Brockport artist featured in Lawn D’Arts tour

Peggy Hale adjusts pieces in new sculpture garden. Photo by Dan Markham.

Peggy Hale takes a break from prep work on her perennial beds.

Brockport artist
featured in
Lawn D’Arts tour

Brockport sculptor and gardener Peggy Hale is one of six local artists whose front or side home gardens was selected by Rochester Contemporary to be part of their second annual Lawn D’Arts tour.

The driving tour features artists from Rochester to Batavia who exhibit found and constructed objects along with perennials, shrubs, landscaping material and other material demonstrating an artistic expression with nature.

This year’s exhibitors were selected by a jury of local artists, art teachers and museum coordinators. They include, among others, Nancy Turner from the George Eastman House and Marion Faller, Professor of Art at SUNY Buffalo.

Rochester Contemporary (formerly the Pyramid Art Center) is a 25-year-old non-profit contemporary arts organization promoting upstate artists.

In addition to the driving tour Lawn D’Arts exhibits, a slide show of scenes of nature photographed by Rochester Contemporary members is being presented at the center’s 137 East Avenue location on weekend evenings 9-11 p.m. during the month of August.

At each Lawn D’Arts tour location, a brochure is available with directions to the various exhibitions. Additional information may be found on RoCo’s website: www.rochestercontemporary.org or by calling 585 461-2222.

Peggy Hale’s garden in Brockport is at 26 Meadowview Drive between Clark Street and the canal. (Clark Street is one block north of the Main St. lift bridge.) Hale has been gardening there about fifteen years creating and expanding perennial beds as time, resources, and inspiration allow.
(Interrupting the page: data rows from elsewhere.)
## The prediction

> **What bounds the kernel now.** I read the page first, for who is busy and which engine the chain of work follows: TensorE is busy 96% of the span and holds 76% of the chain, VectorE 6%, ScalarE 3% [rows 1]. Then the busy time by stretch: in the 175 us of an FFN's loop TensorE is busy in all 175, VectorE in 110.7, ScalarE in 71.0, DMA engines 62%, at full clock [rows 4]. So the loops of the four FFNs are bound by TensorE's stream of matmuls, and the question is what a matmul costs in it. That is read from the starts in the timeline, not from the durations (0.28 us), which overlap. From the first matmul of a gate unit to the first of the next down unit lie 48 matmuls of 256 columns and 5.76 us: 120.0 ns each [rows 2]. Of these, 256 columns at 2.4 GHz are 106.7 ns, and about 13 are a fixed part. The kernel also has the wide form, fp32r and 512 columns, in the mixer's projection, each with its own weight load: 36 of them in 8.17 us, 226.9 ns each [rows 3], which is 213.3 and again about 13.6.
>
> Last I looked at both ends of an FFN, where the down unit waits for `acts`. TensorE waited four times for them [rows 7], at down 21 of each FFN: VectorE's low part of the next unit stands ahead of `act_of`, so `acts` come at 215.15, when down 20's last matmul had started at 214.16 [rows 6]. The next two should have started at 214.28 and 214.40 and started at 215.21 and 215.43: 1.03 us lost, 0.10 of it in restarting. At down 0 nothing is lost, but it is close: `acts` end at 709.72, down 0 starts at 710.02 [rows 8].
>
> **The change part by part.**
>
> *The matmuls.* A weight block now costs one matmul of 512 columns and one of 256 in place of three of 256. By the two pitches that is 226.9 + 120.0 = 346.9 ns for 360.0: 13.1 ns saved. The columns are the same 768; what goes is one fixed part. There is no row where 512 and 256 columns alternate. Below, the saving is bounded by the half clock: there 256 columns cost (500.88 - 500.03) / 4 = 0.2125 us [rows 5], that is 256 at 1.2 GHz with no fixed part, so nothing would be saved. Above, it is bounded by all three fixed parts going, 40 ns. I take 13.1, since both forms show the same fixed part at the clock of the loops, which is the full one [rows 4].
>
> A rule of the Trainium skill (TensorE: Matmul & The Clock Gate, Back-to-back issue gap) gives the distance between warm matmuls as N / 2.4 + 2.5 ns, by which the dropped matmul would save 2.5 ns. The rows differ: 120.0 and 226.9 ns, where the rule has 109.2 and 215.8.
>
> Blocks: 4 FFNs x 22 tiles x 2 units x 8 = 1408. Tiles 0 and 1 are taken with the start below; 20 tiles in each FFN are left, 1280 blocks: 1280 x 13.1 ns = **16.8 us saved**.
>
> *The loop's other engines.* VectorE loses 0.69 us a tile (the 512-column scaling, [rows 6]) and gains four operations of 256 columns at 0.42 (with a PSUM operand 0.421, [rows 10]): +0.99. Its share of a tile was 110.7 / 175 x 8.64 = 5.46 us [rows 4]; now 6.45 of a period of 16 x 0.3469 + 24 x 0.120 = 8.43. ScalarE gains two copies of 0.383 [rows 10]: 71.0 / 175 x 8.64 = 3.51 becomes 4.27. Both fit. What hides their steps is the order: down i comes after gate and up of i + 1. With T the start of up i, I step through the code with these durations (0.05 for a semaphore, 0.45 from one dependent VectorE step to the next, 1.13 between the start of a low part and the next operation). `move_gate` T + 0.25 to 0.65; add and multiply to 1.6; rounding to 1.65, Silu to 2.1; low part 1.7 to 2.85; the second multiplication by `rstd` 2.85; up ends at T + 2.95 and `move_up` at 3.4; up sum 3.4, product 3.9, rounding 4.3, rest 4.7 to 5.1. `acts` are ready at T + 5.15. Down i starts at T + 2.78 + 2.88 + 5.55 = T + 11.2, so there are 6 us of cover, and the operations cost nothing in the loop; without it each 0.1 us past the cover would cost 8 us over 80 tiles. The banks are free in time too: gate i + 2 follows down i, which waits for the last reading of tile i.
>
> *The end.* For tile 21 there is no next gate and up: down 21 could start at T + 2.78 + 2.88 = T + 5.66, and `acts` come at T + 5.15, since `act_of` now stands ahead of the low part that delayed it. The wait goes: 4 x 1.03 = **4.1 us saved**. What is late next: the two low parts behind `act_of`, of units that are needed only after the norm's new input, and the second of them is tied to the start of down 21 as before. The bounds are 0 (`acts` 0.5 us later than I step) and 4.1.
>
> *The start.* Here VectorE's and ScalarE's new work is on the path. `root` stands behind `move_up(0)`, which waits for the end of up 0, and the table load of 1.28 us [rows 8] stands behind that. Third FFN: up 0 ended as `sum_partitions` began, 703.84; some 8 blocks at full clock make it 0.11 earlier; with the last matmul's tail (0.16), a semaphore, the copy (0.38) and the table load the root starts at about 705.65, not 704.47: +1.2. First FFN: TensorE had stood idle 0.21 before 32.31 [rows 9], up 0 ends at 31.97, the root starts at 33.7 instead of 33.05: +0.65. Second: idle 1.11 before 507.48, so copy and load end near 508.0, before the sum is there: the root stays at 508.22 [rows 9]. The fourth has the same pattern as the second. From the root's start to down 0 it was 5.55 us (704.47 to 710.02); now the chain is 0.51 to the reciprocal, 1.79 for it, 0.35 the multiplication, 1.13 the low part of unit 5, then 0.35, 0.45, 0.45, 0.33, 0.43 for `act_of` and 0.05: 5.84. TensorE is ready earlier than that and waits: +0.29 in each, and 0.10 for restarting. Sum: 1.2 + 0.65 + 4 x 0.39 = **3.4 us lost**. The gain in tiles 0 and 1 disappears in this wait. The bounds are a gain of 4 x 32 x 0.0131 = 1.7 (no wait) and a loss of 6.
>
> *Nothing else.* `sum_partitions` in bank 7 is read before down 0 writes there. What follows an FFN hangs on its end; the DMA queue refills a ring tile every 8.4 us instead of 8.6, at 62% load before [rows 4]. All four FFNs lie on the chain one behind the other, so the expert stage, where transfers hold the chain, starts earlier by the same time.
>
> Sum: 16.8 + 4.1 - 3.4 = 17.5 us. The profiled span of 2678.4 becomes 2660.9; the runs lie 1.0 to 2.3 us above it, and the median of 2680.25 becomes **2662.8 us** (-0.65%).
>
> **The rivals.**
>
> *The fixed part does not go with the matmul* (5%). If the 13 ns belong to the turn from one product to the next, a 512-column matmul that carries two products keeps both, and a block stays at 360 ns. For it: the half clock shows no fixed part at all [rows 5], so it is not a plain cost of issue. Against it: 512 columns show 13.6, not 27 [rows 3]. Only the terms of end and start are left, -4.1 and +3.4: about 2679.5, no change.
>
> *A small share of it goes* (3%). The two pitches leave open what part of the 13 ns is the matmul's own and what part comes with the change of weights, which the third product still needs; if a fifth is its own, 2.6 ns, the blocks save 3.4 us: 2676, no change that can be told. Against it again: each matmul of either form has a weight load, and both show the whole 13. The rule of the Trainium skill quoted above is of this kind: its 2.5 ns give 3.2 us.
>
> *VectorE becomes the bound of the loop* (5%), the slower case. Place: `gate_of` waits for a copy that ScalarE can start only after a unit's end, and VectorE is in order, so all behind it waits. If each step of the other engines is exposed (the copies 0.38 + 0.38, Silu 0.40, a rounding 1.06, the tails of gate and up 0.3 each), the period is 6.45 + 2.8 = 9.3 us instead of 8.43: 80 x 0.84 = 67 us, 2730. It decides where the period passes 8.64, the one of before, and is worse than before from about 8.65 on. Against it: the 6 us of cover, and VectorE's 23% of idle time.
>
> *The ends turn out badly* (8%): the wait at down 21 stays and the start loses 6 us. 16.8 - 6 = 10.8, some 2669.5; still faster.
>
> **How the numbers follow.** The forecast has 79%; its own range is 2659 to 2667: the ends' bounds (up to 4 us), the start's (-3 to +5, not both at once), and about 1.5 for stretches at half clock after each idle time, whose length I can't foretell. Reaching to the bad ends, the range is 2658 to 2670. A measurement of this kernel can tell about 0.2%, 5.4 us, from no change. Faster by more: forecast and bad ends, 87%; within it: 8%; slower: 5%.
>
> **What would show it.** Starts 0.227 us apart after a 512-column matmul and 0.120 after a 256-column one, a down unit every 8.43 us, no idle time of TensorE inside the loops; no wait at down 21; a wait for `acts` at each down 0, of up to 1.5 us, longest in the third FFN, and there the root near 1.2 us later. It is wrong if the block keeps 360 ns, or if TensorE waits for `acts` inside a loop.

Recent additions to the gardens include a small pond with waterfall that adds a soft soothing sound to the back yard. Some of Hale’s garden sculptures she made herself in classes and studios in the area, others have been acquired from classmates and friends.

Among the many pieces of ceramic and metal art in Peggy Hale’s garden scene is one fashioned by former SUNY Brockport artist-in-residence Ah-Leon, a Taiwanese ceramist whose work is represented in the collection of the Smithsonian and many other prominent American museums. Ah-Leon is a master in the 400-year-old tradition of unglazed pottery made in Fixing, near Shanghai.

The latest sculpture added to Hale’s garden is a giant cube she fashioned from commonly found metal materials meant to catch the wind and twirl on its axis in the front garden. Several other bits of sculpture blend in with plantings in the garden, in some cases so subtly one is hardly aware they are there until stumbled upon.

Especially appealing is a glazed ceramic amphora-like container filled with daylilies. At first it seems the container has toppled over on the walk, but in fact it is created to lie on its side despite a quite obvious and serviceable bottom.

Hale first began seriously studying art at the University of Cincinnati while she was doing child protective work. The strain of dealing with abused children and their families led her to search for a creative outlet to help relieve some of the pressure and stress of social work.

She continued taking art classes at SUNY Brockport when the family moved to Brockport where her husband, David Hale, is an English professor. She studied ceramics under Bill Stewart, taking each of his courses twice and then moved on to study sculpture and metal jewelry. Most of her current work is produced in the metal jewelry studio these days. She recently had a one-woman show of her metal and ceramic work at Brockport’s Seymour Library.

“My parents were gardeners,” Hale says. “My house is very small. I don’t have much room to put stuff inside. When I stopped work, about 10-11 years ago, and my children were grown, I went back to serious gardening.” Hale has two sons, one an information technology manager for an HMO and the other a lawyer. She has three grandchildren.

English cottage gardening style is Hale’s approach to gardening. “You crowd stuff in,” she says, “you don’t have to weed so much. I like swapping stuff with friends and neighbors. We trade a little bit of each other’s stuff and make our gardens part of the community.”

“Gardening for me is a source of spiritual renewal,” Hale says. “I do a lot of work in my church; I do the art in the winter and the gardening in the summer. I like to focus on found material and what I can do with that material. So, if I have a plant, that’s a found material and I see what I can do with it in a landscaping situation.”

“And, I like the exercise, I work hard. It’s good anaerobic exercise.” But, she says, “I can’t work as hard as I used to so I hire some people to come in to help from time-to-time.”

“Gardeners learn a lot from each other,” she says. “There’s a kind of reciprocal thing that develops between gardeners. If you walk around showing your garden they may start asking you questions. We share material, but we also share our experiences and knowledge. I’ve found that gardeners usually like people.”